A transition from mixed-fuel to pure-helium thermonuclear bursts in Terzan 5 X–3/Swift J174805.3–244637

¹ Key Laboratory of Stars and Interstellar Medium, Xiangtan University, Xiangtan, 411105 Hunan, PR China
² Key Laboratory of Particle Astrophysics, Institute of High Energy Physics, Chinese Academy of Sciences, 19B Yuquan Road, Beijing 100049, China

^⋆ Corresponding authors: lizhaosheng@xtu.edu.cn, panyy@xtu.edu.cn

Received: 29 July 2025
Accepted: 17 October 2025

Abstract

We present a detailed analysis of seven thermonuclear X-ray bursts from Terzan 5 X–3/Swift J174805.3–244637 detected by NICER during the source’s 2023 outburst.

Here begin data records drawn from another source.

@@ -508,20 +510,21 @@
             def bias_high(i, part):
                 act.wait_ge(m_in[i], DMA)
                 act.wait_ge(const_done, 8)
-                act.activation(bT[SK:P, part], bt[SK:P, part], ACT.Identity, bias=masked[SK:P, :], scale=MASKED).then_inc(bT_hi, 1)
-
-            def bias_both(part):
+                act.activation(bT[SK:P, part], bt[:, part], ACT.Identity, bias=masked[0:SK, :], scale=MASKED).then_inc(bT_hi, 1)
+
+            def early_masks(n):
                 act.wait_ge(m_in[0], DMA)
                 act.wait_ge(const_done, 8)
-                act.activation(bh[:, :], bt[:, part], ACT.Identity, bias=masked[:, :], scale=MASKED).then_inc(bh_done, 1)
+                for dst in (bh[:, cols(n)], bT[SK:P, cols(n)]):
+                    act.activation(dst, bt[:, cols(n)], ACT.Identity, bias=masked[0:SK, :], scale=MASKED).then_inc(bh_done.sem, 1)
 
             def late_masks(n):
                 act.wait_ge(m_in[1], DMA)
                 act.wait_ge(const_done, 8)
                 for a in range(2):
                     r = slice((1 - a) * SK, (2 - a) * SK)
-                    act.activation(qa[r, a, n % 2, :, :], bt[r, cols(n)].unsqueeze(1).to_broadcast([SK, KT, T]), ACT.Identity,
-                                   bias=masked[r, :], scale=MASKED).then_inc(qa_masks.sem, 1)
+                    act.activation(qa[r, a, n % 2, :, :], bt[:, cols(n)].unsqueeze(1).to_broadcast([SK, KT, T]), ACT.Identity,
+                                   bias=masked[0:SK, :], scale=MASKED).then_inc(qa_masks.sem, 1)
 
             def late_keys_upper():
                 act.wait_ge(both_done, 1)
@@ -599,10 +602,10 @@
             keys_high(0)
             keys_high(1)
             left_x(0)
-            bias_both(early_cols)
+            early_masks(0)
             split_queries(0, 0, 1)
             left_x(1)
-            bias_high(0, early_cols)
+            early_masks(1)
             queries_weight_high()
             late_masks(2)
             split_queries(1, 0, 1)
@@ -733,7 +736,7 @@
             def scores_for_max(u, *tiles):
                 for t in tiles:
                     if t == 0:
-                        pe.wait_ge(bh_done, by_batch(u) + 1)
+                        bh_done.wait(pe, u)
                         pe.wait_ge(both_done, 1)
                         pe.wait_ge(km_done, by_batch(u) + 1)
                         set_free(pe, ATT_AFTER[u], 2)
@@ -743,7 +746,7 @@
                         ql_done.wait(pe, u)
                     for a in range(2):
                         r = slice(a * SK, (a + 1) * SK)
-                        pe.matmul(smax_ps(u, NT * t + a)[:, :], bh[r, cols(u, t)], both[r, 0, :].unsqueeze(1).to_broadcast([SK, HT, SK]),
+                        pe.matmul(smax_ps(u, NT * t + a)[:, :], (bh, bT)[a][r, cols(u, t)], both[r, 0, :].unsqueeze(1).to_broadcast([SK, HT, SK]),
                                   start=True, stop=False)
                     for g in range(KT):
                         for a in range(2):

Our analysis reveals a clear evolution of burst properties, identifying four non-photospheric radius expansion (non-PRE) bursts, one PRE candidate occurring in a mixed hydrogen–helium environment, and two powerful PRE bursts from pure helium ignition. The time-resolved burst spectra are described well by a model that includes a variable persistent emission component, quantified by a factor f_a, due to the Poynting-Robertson drag. The strength of this interaction scales with burst luminosity: it is low in the faintest bursts (f_a ≈ 1), becomes modest for the more luminous non-PRE burst and the PRE candidate (f_a ≈ 1.5 − 2), and is very strong during the pure-helium PRE bursts (f_a ≈ 6 − 8). This observed transition from mixed-fuel to pure-helium burning as the local mass accretion rate drops below ∼10% of the Eddington limit, ṁ_Edd, aligns with theoretical predictions. We verified this scenario with two independent methods. First, at the known distance to Terzan 5, the touchdown luminosities of both the pure helium PRE bursts and the mixed-fuel PRE candidate are consistent with reaching their respective, composition-dependent Eddington limits on the same plausible, massive neutron star of ∼2 M_⊙. Second, the observed recurrence times of the non-PRE bursts were consistent with predictions for mixed-fuel burning.